Dans le haut rendement, contrairement au segment Investment Grade, les fondamentaux se détériorent, en particulier dans le secteur automobile qui subit la pression de changements structurels. D’autres secteurs comme l’énergie et la vente au détail montrent également des signes de faiblesse. Les spreads se sont considérablement resserrés et sont maintenant proches de pics historiques, et dans l’ensemble, nous ne pensons pas que ces valorisations offrent actuellement une rémunération du risque appropriée. Par conséquent, nous restons négatifs envers cette classe d’actifs, mais nous relevons encore légèrement notre opinion sur la base des facteurs techniques du marché.
Le contexte macroéconomique est favorable à la dette émergente en monnaie locale
Nous relevons notre opinion sur les taux locaux émergents et les devises émergentes. Le ralentissement de la croissance, le recul de l’inflation dans les économies émergentes et la faiblesse du dollar offrent aux banques centrales des pays émergents une certaine marge pour réduire leurs taux sans déclencher de dépréciation de leurs monnaies. En effet, jusqu'à présent, les devises émergentes ont fait preuve de résilience après le « jour de la libération ». Les niveaux de rendements absolus sur les marchés locaux restent attrayants, et en particulier en Amérique latine. Nous observons des entrées de capitaux dans les fonds en monnaie locale, au détriment toutefois des fonds en monnaie forte. Au sein de la dette en monnaie forte, les spreads se situent au milieu d’une fourchette qui correspond selon nous à leur juste valeur actuelle, c’est-à-dire entre 300 et 400 pb. Bien que les spreads restent étroits et que les perspectives de croissance soient moins favorables, un dollar plus faible offre une certaine marge de manœuvre.
Dollar américain : décorrélation entre les marchés de taux et le marché des devises
Le marché est passé à une position « long partout par rapport au dollar », et nous pensons que cela restera le cas dans un avenir proche. Cette tendance est soutenue par une BCE qui pourrait être moins agressive que prévu dans ses baisses de taux avant la réunion de juin, même si nous avions déjà observé un « découplage » des écarts de taux et de la performance relative EUR/USD.

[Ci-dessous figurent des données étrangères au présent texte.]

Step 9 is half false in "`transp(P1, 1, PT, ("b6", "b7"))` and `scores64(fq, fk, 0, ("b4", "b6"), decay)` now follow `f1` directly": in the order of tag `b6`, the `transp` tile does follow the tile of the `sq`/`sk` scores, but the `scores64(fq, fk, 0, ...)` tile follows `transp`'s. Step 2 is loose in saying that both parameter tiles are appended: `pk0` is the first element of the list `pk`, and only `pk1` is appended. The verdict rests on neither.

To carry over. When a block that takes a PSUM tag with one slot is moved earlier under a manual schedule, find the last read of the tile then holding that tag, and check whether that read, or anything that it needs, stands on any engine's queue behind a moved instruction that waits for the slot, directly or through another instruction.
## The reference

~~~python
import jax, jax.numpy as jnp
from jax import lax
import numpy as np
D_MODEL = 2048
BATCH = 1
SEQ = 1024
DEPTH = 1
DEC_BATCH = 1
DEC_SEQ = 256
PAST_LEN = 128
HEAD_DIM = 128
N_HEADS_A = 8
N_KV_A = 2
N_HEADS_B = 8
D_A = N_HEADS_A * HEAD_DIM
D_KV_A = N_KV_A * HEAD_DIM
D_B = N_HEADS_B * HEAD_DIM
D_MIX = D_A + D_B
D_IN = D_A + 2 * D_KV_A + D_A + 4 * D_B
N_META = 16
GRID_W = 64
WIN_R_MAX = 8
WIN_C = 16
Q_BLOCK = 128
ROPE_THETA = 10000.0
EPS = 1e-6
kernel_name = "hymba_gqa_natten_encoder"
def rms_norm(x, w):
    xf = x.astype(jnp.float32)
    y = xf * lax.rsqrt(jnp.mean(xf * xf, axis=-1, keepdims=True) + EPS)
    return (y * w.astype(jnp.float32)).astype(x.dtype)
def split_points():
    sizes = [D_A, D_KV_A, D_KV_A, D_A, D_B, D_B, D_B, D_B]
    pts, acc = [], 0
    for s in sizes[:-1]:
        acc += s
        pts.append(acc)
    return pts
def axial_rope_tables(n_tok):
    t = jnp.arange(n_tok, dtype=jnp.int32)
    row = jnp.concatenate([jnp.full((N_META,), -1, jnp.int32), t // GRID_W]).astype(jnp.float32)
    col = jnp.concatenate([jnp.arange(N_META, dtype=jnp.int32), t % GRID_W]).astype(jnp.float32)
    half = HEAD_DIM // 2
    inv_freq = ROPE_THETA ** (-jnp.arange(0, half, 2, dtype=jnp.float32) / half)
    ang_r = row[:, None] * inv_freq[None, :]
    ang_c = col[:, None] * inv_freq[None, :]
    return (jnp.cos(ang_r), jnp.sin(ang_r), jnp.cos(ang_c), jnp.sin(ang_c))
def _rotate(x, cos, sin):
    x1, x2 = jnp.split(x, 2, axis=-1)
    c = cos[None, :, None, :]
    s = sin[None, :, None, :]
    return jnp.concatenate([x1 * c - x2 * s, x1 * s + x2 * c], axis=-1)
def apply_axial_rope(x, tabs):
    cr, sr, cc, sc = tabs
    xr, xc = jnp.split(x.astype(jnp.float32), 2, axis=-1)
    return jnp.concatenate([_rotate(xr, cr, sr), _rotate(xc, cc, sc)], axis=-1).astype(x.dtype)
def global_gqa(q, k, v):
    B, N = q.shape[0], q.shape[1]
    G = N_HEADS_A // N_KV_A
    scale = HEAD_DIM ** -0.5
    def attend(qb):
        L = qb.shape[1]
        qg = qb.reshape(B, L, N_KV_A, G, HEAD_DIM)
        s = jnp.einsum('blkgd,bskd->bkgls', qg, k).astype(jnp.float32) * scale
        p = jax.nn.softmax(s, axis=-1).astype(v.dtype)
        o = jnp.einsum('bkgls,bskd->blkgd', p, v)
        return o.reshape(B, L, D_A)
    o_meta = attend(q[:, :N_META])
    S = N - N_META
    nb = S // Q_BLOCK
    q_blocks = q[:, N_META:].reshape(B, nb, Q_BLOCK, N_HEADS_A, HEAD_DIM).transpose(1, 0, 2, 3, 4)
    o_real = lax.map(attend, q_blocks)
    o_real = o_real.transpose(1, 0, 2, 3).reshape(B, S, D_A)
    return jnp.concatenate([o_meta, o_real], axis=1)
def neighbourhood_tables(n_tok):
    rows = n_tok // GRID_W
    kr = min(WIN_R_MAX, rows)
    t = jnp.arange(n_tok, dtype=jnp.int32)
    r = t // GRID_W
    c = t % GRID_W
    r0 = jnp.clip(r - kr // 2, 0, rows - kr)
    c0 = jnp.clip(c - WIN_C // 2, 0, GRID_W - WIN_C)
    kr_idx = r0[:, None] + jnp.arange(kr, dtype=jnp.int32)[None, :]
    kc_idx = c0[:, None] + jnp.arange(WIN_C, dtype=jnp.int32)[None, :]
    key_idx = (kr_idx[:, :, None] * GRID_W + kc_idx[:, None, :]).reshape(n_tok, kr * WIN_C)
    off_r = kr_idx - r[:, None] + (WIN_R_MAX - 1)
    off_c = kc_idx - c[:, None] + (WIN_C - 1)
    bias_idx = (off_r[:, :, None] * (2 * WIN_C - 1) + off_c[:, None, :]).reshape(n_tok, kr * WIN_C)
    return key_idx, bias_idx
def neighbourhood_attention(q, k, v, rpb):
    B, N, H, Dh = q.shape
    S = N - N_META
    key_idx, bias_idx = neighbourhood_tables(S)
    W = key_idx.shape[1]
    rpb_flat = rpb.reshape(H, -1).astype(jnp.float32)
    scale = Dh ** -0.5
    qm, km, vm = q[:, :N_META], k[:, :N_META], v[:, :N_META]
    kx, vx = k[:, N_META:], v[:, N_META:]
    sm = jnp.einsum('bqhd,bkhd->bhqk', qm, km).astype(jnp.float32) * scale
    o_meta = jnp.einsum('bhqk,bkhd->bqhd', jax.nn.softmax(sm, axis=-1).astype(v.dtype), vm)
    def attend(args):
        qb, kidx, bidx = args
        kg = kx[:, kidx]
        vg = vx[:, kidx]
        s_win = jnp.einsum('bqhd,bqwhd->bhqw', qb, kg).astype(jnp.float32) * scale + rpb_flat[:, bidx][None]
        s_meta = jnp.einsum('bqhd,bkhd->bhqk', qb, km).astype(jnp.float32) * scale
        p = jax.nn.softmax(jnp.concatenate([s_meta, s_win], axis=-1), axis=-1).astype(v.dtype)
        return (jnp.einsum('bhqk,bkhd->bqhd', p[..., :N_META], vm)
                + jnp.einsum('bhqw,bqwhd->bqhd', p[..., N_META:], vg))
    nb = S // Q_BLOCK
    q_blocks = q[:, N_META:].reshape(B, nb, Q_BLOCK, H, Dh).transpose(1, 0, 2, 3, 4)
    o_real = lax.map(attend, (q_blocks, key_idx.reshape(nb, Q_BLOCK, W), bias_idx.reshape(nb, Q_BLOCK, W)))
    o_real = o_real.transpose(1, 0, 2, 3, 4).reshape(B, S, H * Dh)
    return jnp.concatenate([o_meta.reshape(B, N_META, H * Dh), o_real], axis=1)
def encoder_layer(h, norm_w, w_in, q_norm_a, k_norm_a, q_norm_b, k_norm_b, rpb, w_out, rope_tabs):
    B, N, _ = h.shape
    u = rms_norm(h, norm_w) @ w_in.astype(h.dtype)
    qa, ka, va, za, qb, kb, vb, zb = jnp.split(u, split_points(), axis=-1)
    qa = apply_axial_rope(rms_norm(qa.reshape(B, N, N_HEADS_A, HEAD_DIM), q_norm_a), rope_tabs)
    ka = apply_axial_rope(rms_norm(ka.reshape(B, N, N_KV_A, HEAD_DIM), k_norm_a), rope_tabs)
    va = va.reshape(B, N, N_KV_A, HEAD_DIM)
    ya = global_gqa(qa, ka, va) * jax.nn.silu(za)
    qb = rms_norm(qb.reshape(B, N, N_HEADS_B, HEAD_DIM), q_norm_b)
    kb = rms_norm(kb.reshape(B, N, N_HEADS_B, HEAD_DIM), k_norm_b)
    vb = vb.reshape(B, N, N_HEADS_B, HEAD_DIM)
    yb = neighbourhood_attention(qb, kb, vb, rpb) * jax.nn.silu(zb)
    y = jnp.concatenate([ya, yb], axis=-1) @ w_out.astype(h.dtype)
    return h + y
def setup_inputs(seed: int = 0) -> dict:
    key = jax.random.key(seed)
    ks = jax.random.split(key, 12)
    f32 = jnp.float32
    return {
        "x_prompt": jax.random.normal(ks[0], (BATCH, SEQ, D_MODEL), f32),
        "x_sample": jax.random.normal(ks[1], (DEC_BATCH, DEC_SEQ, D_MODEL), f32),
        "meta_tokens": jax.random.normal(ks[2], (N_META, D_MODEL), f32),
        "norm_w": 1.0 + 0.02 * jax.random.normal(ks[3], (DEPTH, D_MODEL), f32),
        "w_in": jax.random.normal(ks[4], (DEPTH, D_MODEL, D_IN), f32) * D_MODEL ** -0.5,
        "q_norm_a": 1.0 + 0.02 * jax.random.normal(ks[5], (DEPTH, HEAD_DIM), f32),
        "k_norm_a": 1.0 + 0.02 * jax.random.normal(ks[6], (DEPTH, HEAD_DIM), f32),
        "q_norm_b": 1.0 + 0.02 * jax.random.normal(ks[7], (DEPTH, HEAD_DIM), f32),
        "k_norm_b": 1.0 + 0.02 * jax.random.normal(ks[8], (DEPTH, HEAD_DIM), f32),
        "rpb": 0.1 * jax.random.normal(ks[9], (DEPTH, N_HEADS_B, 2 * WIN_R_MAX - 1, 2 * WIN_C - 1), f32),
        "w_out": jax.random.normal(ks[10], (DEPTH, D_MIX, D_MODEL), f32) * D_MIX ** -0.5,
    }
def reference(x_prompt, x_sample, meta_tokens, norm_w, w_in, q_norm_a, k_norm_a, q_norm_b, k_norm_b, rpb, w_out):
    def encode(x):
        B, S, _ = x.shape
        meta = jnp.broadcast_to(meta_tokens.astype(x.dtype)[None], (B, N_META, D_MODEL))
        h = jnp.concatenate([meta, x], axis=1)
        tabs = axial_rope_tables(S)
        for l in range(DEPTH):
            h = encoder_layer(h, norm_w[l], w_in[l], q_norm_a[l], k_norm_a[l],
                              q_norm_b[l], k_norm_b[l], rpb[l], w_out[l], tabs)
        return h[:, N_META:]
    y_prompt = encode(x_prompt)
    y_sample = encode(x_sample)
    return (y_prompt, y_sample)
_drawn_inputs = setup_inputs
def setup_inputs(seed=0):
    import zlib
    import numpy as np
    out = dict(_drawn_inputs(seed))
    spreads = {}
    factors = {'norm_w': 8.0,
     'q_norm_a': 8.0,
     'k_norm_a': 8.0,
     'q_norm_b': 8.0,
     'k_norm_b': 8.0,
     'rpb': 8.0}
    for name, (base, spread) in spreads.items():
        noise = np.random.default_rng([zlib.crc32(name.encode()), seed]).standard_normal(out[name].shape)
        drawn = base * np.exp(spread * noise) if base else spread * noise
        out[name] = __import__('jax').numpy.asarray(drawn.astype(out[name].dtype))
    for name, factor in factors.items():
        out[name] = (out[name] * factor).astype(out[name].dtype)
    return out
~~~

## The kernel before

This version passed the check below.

Sur les devises traditionnellement peu propices à la prise de risque, nous maintenons une position short sur le franc suisse (CHF) par rapport au yen (JPY). La différence d’inflation s’est creusée avec la Suisse pour basculer en territoire déflationniste. Ces devises devraient réagir de manière similaire à une correction généralisée des actifs risqués.